◆ WHAT IS REQUIRED
Would you copy out each line of the records below that includes the word "return"?

Saved data entries:
---

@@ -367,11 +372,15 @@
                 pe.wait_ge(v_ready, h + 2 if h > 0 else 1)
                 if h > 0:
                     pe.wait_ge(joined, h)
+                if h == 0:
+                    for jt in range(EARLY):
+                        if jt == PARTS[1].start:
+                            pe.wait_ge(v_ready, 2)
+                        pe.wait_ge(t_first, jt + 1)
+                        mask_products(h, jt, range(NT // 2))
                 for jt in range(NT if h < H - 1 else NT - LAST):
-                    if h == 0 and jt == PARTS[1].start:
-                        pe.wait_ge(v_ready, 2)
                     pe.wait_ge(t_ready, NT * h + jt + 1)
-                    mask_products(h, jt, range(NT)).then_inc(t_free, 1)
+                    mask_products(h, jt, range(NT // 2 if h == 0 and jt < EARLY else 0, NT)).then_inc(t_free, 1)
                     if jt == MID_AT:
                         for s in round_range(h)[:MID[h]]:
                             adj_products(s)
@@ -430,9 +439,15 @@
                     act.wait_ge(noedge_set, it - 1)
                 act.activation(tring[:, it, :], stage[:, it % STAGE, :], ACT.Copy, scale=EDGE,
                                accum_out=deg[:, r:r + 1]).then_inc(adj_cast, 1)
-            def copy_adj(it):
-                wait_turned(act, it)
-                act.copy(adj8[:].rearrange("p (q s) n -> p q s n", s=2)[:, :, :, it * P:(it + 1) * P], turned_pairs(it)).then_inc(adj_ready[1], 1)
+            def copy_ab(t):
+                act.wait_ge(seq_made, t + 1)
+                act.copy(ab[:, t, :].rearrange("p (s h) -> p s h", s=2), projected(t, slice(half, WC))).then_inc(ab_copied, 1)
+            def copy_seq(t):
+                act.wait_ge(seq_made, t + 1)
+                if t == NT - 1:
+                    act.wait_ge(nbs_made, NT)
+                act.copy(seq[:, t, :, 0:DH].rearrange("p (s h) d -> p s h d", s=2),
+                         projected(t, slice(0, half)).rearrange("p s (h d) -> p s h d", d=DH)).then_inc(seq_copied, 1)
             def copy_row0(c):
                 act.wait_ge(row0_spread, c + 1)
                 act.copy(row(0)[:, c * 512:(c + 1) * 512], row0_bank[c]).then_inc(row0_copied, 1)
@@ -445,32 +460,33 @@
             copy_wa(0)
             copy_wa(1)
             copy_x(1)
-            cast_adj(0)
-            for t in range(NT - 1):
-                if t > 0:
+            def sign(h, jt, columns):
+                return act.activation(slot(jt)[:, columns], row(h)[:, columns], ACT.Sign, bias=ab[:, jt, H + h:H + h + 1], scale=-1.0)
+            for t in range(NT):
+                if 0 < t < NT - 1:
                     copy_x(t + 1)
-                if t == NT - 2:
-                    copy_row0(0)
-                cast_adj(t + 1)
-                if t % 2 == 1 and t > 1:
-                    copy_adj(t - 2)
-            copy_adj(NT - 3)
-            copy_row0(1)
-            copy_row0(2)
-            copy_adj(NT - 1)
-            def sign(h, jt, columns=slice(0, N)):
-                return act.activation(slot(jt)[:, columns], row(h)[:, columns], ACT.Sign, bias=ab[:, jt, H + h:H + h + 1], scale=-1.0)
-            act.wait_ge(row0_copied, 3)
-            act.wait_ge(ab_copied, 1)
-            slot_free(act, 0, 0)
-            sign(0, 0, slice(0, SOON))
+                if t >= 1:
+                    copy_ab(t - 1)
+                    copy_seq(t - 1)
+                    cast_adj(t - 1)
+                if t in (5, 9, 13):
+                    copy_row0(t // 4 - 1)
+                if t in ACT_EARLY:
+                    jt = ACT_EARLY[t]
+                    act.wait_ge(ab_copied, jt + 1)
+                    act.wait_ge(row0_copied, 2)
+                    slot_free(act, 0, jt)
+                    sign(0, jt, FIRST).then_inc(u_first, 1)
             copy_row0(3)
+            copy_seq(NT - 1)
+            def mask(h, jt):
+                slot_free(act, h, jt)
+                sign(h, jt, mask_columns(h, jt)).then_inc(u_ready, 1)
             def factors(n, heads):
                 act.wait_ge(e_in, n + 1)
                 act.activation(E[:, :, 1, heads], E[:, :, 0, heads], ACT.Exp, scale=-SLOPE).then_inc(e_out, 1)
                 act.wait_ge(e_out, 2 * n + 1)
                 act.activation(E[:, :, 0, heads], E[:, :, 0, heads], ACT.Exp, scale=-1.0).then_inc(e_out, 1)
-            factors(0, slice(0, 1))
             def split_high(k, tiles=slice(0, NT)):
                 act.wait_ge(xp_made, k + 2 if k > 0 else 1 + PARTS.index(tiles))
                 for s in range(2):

---

◆ SOLUTION
+                return act.activation(slot(jt)[:, columns], row(h)[:, columns], ACT.Sign, bias=ab[:, jt, H + h:H + h + 1], scale=-1.0)
-                return act.activation(slot(jt)[:, columns], row(h)[:, columns], ACT.Sign, bias=ab[:, jt, H + h:H + h + 1], scale=-1.0)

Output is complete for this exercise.